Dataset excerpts
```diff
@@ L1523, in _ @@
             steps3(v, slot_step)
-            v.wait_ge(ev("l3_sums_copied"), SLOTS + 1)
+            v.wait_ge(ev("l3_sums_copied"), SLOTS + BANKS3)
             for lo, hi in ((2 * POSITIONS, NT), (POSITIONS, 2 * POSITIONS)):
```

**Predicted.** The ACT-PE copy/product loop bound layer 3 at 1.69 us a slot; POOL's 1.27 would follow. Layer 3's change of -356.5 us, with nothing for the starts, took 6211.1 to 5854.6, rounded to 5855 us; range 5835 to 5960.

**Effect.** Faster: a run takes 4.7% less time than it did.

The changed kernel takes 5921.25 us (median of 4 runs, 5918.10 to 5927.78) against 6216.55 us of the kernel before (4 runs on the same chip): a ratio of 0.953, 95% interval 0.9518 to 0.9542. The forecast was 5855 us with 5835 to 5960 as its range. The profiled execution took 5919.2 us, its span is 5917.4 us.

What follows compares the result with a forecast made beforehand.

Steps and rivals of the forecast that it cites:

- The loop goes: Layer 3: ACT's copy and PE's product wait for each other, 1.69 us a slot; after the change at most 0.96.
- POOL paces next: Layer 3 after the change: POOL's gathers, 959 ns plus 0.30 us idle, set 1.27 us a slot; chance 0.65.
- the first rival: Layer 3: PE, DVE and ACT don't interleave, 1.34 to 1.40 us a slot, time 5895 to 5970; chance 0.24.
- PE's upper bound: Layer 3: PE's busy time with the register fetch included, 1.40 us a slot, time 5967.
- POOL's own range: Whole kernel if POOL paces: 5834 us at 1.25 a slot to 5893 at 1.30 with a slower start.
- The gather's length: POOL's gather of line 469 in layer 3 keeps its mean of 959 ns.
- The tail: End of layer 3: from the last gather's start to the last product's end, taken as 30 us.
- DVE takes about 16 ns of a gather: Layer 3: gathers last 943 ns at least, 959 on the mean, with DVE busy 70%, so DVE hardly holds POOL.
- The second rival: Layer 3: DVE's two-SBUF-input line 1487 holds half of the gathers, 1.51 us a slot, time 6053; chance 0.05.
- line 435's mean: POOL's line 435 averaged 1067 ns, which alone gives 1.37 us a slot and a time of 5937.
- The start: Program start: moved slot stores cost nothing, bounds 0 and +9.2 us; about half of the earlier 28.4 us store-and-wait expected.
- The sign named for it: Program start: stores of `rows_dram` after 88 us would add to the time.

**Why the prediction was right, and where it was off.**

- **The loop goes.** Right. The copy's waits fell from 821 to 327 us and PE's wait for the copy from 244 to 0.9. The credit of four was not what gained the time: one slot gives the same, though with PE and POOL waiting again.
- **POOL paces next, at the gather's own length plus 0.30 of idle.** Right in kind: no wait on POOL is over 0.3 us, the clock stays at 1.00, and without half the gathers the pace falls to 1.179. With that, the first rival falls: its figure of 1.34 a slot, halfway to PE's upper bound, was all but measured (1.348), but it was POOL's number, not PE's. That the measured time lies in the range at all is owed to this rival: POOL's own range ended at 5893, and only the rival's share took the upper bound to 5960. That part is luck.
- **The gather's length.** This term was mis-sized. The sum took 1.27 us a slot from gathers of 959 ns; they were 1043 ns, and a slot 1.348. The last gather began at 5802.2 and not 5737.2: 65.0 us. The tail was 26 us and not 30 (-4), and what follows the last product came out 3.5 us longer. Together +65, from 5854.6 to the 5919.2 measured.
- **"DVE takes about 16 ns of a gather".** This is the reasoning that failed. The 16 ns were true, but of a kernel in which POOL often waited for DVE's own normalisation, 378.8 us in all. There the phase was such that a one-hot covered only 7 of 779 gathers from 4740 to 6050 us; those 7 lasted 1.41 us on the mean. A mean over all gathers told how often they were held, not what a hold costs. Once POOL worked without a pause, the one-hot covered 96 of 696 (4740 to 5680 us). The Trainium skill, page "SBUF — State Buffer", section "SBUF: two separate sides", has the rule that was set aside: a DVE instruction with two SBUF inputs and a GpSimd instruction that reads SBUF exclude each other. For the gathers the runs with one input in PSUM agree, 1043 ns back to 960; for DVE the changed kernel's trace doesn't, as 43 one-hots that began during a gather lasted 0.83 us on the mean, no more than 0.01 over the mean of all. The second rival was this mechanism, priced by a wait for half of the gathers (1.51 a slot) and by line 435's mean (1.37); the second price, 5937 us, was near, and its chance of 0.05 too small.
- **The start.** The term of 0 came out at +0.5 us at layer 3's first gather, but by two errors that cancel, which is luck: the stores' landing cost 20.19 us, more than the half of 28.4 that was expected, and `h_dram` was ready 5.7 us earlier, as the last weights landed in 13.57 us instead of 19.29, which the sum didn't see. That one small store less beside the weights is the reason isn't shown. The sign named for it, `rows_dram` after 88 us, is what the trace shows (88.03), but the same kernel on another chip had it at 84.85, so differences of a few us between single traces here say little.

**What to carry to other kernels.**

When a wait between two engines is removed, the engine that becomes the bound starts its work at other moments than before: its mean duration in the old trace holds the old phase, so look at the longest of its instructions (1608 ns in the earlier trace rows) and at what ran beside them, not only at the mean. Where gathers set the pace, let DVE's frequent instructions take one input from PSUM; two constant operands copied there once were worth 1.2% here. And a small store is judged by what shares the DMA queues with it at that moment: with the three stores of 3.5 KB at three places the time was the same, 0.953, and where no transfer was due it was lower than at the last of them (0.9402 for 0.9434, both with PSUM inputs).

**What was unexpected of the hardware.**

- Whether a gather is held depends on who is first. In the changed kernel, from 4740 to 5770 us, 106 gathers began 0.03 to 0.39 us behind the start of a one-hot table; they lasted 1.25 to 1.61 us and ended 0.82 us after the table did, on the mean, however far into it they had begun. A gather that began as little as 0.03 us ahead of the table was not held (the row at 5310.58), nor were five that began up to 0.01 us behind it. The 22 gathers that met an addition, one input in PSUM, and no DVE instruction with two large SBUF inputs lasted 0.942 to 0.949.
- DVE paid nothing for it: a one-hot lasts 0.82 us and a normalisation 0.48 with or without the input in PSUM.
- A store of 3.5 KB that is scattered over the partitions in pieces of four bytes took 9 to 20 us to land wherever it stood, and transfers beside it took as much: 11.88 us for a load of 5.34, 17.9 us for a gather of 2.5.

ACTIVITY:
The expected output is the complete data, repeated exactly.

TASK RESPONSE:
```diff
@@ L1523, in _ @@
             steps3(v, slot_step)
-            v.wait_ge(ev("l3_sums_copied"), SLOTS + 1)
+            v.wait_ge(ev("l3_sums_copied"), SLOTS + BANKS3)
             for lo, hi in ((2 * POSITIONS, NT), (POSITIONS, 2 * POSITIONS)):
```

**Predicted.** The ACT-PE copy/product loop bound layer 3 at 1.69 us a slot; POOL's 1.27 would follow. Layer 3's change of -356.5 us, with nothing for the starts, took 6211.1 to 5854.6, rounded to 5855 us; range 5835 to 5960.

**Effect.** Faster: a run takes 4.7% less time than it did.

The changed kernel takes 5921.25 us (median of 4 runs, 5918.10 to 5927.78) against 6216.55 us of the kernel before (4 runs on the same chip): a ratio of 0.953, 95% interval 0.9518 to 0.9542. The forecast was 5855 us with 5835 to 5960 as its range. The profiled execution took 5919.2 us, its span is 5917.4 us.

What follows compares the result with a forecast made beforehand.

Steps and rivals of the forecast that it cites:

- The loop goes: Layer 3: ACT's copy and PE's product wait for each other, 1.69 us a slot; after the change at most 0.96.
- POOL paces next: Layer 3 after the change: POOL's gathers, 959 ns plus 0.30 us idle, set 1.27 us a slot; chance 0.65.
- the first rival: Layer 3: PE, DVE and ACT don't interleave, 1.34 to 1.40 us a slot, time 5895 to 5970; chance 0.24.
- PE's upper bound: Layer 3: PE's busy time with the register fetch included, 1.40 us a slot, time 5967.
- POOL's own range: Whole kernel if POOL paces: 5834 us at 1.25 a slot to 5893 at 1.30 with a slower start.
- The gather's length: POOL's gather of line 469 in layer 3 keeps its mean of 959 ns.
- The tail: End of layer 3: from the last gather's start to the last product's end, taken as 30 us.
- DVE takes about 16 ns of a gather: Layer 3: gathers last 943 ns at least, 959 on the mean, with DVE busy 70%, so DVE hardly holds POOL.
- The second rival: Layer 3: DVE's two-SBUF-input line 1487 holds half of the gathers, 1.51 us a slot, time 6053; chance 0.05.
- line 435's mean: POOL's line 435 averaged 1067 ns, which alone gives 1.37 us a slot and a time of 5937.
- The start: Program start: moved slot stores cost nothing, bounds 0 and +9.2 us; about half of the earlier 28.4 us store-and-wait expected.
- The sign named for it: Program start: stores of `rows_dram` after 88 us would add to the time.

**Why the prediction was right, and where it was off.**

- **The loop goes.** Right. The copy's waits fell from 821 to 327 us and PE's wait for the copy from 244 to 0.9. The credit of four was not what gained the time: one slot gives the same, though with PE and POOL waiting again.
- **POOL paces next, at the gather's own length plus 0.30 of idle.** Right in kind: no wait on POOL is over 0.3 us, the clock stays at 1.00, and without half the gathers the pace falls to 1.179. With that, the first rival falls: its figure of 1.34 a slot, halfway to PE's upper bound, was all but measured (1.348), but it was POOL's number, not PE's. That the measured time lies in the range at all is owed to this rival: POOL's own range ended at 5893, and only the rival's share took the upper bound to 5960. That part is luck.
- **The gather's length.** This term was mis-sized. The sum took 1.27 us a slot from gathers of 959 ns; they were 1043 ns, and a slot 1.348. The last gather began at 5802.2 and not 5737.2: 65.0 us. The tail was 26 us and not 30 (-4), and what follows the last product came out 3.5 us longer. Together +65, from 5854.6 to the 5919.2 measured.
- **"DVE takes about 16 ns of a gather".** This is the reasoning that failed. The 16 ns were true, but of a kernel in which POOL often waited for DVE's own normalisation, 378.8 us in all. There the phase was such that a one-hot covered only 7 of 779 gathers from 4740 to 6050 us; those 7 lasted 1.41 us on the mean. A mean over all gathers told how often they were held, not what a hold costs. Once POOL worked without a pause, the one-hot covered 96 of 696 (4740 to 5680 us). The Trainium skill, page "SBUF — State Buffer", section "SBUF: two separate sides", has the rule that was set aside: a DVE instruction with two SBUF inputs and a GpSimd instruction that reads SBUF exclude each other. For the gathers the runs with one input in PSUM agree, 1043 ns back to 960; for DVE the changed kernel's trace doesn't, as 43 one-hots that began during a gather lasted 0.83 us on the mean, no more than 0.01 over the mean of all. The second rival was this mechanism, priced by a wait for half of the gathers (1.51 a slot) and by line 435's mean (1.37); the second price, 5937 us, was near, and its chance of 0.05 too small.
- **The start.** The term of 0 came out at +0.5 us at layer 3's first gather, but by two errors that cancel, which is luck: the stores' landing cost 20.19 us, more than the half of 28.4 that was expected, and `h_dram` was ready 5.7 us earlier, as the last weights landed in 13.57 us instead of 19.29, which the sum didn't see. That one small store less beside the weights is the reason isn't shown. The sign named for it, `rows_dram` after 88 us, is what the trace shows (88.03), but the same kernel on another chip had it at 84.85, so differences of a few us between single traces here say little.

**What to carry to other kernels.**

When a wait between two engines is removed, the engine that becomes the bound starts its work at other moments than before: its mean duration in the old trace holds the old phase, so look at the longest of its instructions (1608 ns in the earlier trace rows) and at what ran beside them, not only at the mean. Where gathers set the pace, let DVE's frequent instructions take one input from PSUM; two constant operands copied there once were worth 1.2% here. And a small store is judged by what shares the DMA queues with it at that moment: with the three stores of 3.5 KB at three places the time was the same, 0.953, and where no transfer was due it was lower than at the last of them (0.9402 for 0.9434, both with PSUM inputs).

**What was unexpected of the hardware.**

- Whether a gather is held depends on who is first. In the changed kernel, from 4740 to 5770 us, 106 gathers began 0.03 to 0.39 us behind the start of a one-hot table; they lasted 1.25 to 1.61 us and ended 0.82 us after the table did, on the mean, however far into it they had begun. A gather that began as little as 0.03 us ahead of the table was not held (the row at 5310.58), nor were five that began up to 0.01 us behind it. The 22 gathers that met an addition, one input in PSUM, and no DVE instruction with two large SBUF inputs lasted 0.942 to 0.949.
- DVE paid nothing for it: a one-hot lasts 0.82 us and a normalisation 0.48 with or without the input in PSUM.
- A store of 3.5 KB that is scattered over the partitions in pieces of four bytes took 9 to 20 us to land wherever it stood, and transfers beside it took as much: 11.88 us for a load of 5.34, 17.9 us for a gather of 2.5.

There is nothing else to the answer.